Arguably the best coach in NHL history, Bowman is working toward an unprecedented ninth Stanley Cup, which would move him ahead of famed Montreal coach Toe Blake.

Bowman's secret has been his ability to get his players to play in his system. Working with associate coaches Dave Lewis and Barry Smith, Bowman loves to switch things up. From game to game, period to period and sometimes, shift to shift, Bowman isn't afraid to move his players around.

"It doesn't matter who scores, who gets points and who does what," Robitaille said. "It's all about who wins and that's why it's working out this way. Having everyone switched around and playing with different guys, is going to be a good thing once we get into the playoffs. We're going to be a tough team to check.... We can score on every line, and that makes us very dangerous."

Detroit has been so dominant, the NHL has been forced to keep an eye on Bowman's lineups just to make sure he's following the league rule that requires coaches to put their best squad on the ice.

"We're monitoring the Red Wings' lineup selection," Frank Brown, the league's vice president of media relations, told the Chicago Tribune. "Managing your lineup to maximize your competitiveness long term is a long-standing practice.... If they pull their top power-play unit five games in a row, that's something different."

But when you're as deep as the Red Wings, how can you really tell that they're not following league guidelines when they keep winning?

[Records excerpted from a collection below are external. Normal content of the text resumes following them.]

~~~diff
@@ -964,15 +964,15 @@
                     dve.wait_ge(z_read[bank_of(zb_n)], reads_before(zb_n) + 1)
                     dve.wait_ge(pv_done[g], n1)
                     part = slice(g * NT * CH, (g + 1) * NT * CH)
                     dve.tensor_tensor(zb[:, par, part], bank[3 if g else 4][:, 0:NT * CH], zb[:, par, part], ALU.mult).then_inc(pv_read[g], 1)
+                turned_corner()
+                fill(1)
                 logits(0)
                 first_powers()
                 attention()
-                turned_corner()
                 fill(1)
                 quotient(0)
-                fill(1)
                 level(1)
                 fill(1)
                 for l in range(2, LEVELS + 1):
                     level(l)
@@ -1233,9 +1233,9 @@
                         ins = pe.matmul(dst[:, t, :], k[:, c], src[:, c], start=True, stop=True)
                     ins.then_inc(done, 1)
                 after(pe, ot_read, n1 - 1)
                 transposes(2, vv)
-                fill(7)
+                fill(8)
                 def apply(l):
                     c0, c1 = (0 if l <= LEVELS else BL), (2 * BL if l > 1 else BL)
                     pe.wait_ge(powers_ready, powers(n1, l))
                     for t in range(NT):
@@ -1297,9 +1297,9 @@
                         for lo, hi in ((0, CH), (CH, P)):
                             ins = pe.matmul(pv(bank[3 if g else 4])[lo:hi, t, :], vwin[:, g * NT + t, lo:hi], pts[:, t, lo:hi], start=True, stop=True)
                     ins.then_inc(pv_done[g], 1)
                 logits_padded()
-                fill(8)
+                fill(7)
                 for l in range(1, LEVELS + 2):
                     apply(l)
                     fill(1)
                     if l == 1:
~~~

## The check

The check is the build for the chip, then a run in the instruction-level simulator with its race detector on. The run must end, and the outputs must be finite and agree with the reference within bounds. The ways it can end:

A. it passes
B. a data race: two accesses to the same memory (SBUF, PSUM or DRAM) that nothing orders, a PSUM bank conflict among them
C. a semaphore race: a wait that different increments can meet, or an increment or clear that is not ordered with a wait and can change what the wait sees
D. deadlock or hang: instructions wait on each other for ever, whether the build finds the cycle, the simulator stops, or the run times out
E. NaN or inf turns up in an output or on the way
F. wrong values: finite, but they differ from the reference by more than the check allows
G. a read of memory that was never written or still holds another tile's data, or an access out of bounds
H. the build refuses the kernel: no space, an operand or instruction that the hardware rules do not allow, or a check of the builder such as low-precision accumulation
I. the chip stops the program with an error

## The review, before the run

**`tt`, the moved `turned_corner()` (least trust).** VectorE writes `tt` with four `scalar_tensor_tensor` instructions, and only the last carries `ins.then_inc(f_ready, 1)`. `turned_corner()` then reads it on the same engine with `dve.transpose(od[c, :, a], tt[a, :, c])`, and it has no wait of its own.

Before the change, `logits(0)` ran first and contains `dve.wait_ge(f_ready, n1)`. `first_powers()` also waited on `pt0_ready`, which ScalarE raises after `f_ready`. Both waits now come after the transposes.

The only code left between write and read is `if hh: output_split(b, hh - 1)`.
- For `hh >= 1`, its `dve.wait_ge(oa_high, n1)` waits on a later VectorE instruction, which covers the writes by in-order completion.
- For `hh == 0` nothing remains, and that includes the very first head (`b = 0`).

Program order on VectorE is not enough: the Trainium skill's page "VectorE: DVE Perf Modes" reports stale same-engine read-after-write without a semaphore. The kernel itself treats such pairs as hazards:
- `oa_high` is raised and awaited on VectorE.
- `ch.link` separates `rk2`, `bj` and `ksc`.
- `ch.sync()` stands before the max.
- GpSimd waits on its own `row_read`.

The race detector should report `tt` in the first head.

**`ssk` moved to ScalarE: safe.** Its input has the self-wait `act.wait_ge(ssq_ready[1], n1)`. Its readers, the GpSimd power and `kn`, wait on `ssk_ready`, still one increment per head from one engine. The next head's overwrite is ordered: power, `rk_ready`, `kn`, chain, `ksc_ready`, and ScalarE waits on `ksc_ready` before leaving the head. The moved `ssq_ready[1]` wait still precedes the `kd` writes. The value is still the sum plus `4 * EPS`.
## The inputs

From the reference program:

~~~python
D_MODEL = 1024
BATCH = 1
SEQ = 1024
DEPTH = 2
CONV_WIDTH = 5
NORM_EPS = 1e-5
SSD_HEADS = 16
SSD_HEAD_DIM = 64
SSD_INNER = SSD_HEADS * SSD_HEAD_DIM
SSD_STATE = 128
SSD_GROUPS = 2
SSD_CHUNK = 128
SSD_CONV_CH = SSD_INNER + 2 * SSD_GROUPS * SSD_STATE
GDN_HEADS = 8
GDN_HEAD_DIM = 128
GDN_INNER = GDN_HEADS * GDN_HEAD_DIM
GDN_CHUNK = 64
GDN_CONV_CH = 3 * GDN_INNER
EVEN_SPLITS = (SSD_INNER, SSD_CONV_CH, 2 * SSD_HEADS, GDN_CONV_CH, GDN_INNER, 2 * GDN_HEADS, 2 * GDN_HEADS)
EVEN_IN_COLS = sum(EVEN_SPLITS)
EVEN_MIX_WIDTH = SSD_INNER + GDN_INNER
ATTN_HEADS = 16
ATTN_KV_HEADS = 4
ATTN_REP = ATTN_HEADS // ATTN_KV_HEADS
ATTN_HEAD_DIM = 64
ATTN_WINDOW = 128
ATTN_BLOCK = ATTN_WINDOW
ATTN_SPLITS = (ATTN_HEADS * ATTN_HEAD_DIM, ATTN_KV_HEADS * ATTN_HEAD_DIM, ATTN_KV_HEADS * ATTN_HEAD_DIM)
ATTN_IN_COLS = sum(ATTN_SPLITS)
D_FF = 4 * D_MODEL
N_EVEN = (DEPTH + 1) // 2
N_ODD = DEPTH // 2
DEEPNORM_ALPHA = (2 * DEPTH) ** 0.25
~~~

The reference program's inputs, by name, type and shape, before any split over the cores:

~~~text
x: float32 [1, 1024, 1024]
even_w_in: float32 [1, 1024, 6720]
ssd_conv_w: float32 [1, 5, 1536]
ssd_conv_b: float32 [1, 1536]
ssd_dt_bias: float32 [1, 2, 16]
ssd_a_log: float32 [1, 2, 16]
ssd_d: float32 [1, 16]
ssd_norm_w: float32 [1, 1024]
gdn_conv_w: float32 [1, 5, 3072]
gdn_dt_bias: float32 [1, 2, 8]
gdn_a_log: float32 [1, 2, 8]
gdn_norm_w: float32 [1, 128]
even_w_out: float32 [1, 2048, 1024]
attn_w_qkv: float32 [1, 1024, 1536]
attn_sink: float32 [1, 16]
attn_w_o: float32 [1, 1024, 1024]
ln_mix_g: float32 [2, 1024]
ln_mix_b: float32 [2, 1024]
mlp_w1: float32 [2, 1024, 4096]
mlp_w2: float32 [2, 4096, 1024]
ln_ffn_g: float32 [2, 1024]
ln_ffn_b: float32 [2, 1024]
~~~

In their game against the Mighty Ducks on Wednesday night at the Arrowhead Pond, the Red Wings were without All-Stars Steve Yzerman, Nicklas Lidstrom and Igor Larionov, but Detroit still has plenty in reserve. In fact, Lidstrom, last season's Norris Trophy winner as the league's top defenseman, is not even with the team for the current three-game West Coast trip just so he can rest a nagging groin injury.

"We're not giving players a rest as much as we're trying to monitor [nagging] injuries," said Bowman, who had six players participate in the league's All-Star weekend and 12 compete in the Olympics. It also doesn't help that Detroit is the only Eastern time zone team playing in the Western Conference.

"Many of the guys on our team have had to go right through without any breaks. Just nonstop."

After the Red Wings were upset by the Kings in the first round of the playoffs last season, General Manager Ken Holland decided to do some tinkering over the summer. To say his moves have worked out so far would be a major understatement.

By adding goal scorers Brett Hull and Robitaille to the mix along with six-time Vezina Trophy winner Dominik Hasek in goal, the Red Wings instantly became a favorite to win the Stanley Cup this season. After all, Detroit already had likely hall of famers Chris Chelios, Brendan Shanahan, Sergei Fedorov, Igor Larionov, Lidstrom and Yzerman.

"Guys are here for one reason, and that is to win the Cup," said Chelios, who at 40 is having a Norris Trophy type of season. "There is always pressure. Since I've been in Detroit I've felt the pressure to win because of management's statement of signing good players. By signing guys like Luc, Brett Hull and Dominik Hasek, we feel obligated to win and our play during the regular season shows that."

Based on Detroit's 51-14-9-3 record, it would be easy to assume that opposing teams haven't been giving the Red Wings much of a fight. It's been just the opposite.